* _Data supplied_:
▬▬▬
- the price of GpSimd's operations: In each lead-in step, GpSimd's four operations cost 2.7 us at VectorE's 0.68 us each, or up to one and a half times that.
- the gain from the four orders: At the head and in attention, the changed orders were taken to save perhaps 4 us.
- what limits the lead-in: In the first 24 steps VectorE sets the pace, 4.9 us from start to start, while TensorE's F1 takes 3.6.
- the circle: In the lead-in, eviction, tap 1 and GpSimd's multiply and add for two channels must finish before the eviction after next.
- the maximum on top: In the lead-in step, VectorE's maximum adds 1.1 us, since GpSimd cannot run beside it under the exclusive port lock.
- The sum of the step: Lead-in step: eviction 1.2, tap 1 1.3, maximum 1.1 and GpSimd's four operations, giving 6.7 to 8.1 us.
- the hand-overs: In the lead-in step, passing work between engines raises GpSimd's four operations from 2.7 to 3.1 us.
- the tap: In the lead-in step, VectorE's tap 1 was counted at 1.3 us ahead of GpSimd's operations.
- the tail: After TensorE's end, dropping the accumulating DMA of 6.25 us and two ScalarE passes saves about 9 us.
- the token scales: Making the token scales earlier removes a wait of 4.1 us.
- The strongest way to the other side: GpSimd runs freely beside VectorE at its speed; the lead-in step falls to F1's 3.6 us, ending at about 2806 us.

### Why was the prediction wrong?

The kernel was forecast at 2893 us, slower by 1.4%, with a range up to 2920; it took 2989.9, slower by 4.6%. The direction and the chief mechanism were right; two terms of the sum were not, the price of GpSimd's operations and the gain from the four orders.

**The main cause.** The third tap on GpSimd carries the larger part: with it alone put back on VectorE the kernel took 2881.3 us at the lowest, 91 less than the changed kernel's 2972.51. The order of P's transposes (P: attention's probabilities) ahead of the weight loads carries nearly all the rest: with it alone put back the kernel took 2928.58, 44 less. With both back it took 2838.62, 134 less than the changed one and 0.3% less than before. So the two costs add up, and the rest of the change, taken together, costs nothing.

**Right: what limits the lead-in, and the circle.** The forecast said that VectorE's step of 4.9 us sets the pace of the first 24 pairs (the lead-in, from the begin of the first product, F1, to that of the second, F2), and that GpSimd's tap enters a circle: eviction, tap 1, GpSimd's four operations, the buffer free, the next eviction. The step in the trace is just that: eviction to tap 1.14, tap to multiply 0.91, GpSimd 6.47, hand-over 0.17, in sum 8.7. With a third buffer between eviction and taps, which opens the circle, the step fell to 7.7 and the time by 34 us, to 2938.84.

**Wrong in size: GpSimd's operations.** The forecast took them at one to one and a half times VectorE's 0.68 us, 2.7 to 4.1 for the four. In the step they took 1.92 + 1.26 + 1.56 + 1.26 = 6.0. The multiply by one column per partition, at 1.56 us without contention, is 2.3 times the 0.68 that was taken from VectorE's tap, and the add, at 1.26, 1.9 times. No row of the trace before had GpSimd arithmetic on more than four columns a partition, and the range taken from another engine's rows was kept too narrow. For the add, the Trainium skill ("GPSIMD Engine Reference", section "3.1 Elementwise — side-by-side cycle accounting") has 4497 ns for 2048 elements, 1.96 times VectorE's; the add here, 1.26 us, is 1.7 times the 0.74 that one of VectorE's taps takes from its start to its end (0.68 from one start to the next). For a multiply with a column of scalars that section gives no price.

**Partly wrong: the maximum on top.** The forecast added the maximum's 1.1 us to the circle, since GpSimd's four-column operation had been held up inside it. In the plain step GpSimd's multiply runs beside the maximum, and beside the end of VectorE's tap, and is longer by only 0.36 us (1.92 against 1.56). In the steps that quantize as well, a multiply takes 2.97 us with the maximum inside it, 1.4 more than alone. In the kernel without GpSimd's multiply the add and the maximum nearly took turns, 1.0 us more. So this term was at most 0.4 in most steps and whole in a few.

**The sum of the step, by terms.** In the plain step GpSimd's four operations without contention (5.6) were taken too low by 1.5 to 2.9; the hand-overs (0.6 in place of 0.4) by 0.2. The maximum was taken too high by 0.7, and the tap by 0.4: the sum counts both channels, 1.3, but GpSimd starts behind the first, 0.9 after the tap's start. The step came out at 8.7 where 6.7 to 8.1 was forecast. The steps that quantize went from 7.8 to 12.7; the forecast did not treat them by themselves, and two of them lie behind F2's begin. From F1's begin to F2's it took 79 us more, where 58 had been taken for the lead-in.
▬▬▬
* _Task brief_: The records above are to be duplicated word for word.

* _Solution to this exercise_:
- the price of GpSimd's operations: In each lead-in step, GpSimd's four operations cost 2.7 us at VectorE's 0.68 us each, or up to one and a half times that.
- the gain from the four orders: At the head and in attention, the changed orders were taken to save perhaps 4 us.
- what limits the lead-in: In the first 24 steps VectorE sets the pace, 4.9 us from start to start, while TensorE's F1 takes 3.6.
- the circle: In the lead-in, eviction, tap 1 and GpSimd's multiply and add for two channels must finish before the eviction after next.
- the maximum on top: In the lead-in step, VectorE's maximum adds 1.1 us, since GpSimd cannot run beside it under the exclusive port lock.
- The sum of the step: Lead-in step: eviction 1.2, tap 1 1.3, maximum 1.1 and GpSimd's four operations, giving 6.7 to 8.1 us.
- the hand-overs: In the lead-in step, passing work between engines raises GpSimd's four operations from 2.7 to 3.1 us.
- the tap: In the lead-in step, VectorE's tap 1 was counted at 1.3 us ahead of GpSimd's operations.
- the tail: After TensorE's end, dropping the accumulating DMA of 6.25 us and two ScalarE passes saves about 9 us.
- the token scales: Making the token scales earlier removes a wait of 4.1 us.
- The strongest way to the other side: GpSimd runs freely beside VectorE at its speed; the lead-in step falls to F1's 3.6 us, ending at about 2806 us.

### Why was the prediction wrong?

The kernel was forecast at 2893 us, slower by 1.4%, with a range up to 2920; it took 2989.9, slower by 4.6%. The direction and the chief mechanism were right; two terms of the sum were not, the price of GpSimd's operations and the gain from the four orders.

**The main cause.** The third tap on GpSimd carries the larger part: with it alone put back on VectorE the kernel took 2881.3 us at the lowest, 91 less than the changed kernel's 2972.51. The order of P's transposes (P: attention's probabilities) ahead of the weight loads carries nearly all the rest: with it alone put back the kernel took 2928.58, 44 less. With both back it took 2838.62, 134 less than the changed one and 0.3% less than before. So the two costs add up, and the rest of the change, taken together, costs nothing.

**Right: what limits the lead-in, and the circle.** The forecast said that VectorE's step of 4.9 us sets the pace of the first 24 pairs (the lead-in, from the begin of the first product, F1, to that of the second, F2), and that GpSimd's tap enters a circle: eviction, tap 1, GpSimd's four operations, the buffer free, the next eviction. The step in the trace is just that: eviction to tap 1.14, tap to multiply 0.91, GpSimd 6.47, hand-over 0.17, in sum 8.7. With a third buffer between eviction and taps, which opens the circle, the step fell to 7.7 and the time by 34 us, to 2938.84.

**Wrong in size: GpSimd's operations.** The forecast took them at one to one and a half times VectorE's 0.68 us, 2.7 to 4.1 for the four. In the step they took 1.92 + 1.26 + 1.56 + 1.26 = 6.0. The multiply by one column per partition, at 1.56 us without contention, is 2.3 times the 0.68 that was taken from VectorE's tap, and the add, at 1.26, 1.9 times. No row of the trace before had GpSimd arithmetic on more than four columns a partition, and the range taken from another engine's rows was kept too narrow. For the add, the Trainium skill ("GPSIMD Engine Reference", section "3.1 Elementwise — side-by-side cycle accounting") has 4497 ns for 2048 elements, 1.96 times VectorE's; the add here, 1.26 us, is 1.7 times the 0.74 that one of VectorE's taps takes from its start to its end (0.68 from one start to the next). For a multiply with a column of scalars that section gives no price.

**Partly wrong: the maximum on top.** The forecast added the maximum's 1.1 us to the circle, since GpSimd's four-column operation had been held up inside it. In the plain step GpSimd's multiply runs beside the maximum, and beside the end of VectorE's tap, and is longer by only 0.36 us (1.92 against 1.56). In the steps that quantize as well, a multiply takes 2.97 us with the maximum inside it, 1.4 more than alone. In the kernel without GpSimd's multiply the add and the maximum nearly took turns, 1.0 us more. So this term was at most 0.4 in most steps and whole in a few.

**The sum of the step, by terms.** In the plain step GpSimd's four operations without contention (5.6) were taken too low by 1.5 to 2.9; the hand-overs (0.6 in place of 0.4) by 0.2. The maximum was taken too high by 0.7, and the tap by 0.4: the sum counts both channels, 1.3, but GpSimd starts behind the first, 0.9 after the tap's start. The step came out at 8.7 where 6.7 to 8.1 was forecast. The steps that quantize went from 7.8 to 12.7; the forecast did not treat them by themselves, and two of them lie behind F2's begin. From F1's begin to F2's it took 79 us more, where 58 had been taken for the lead-in.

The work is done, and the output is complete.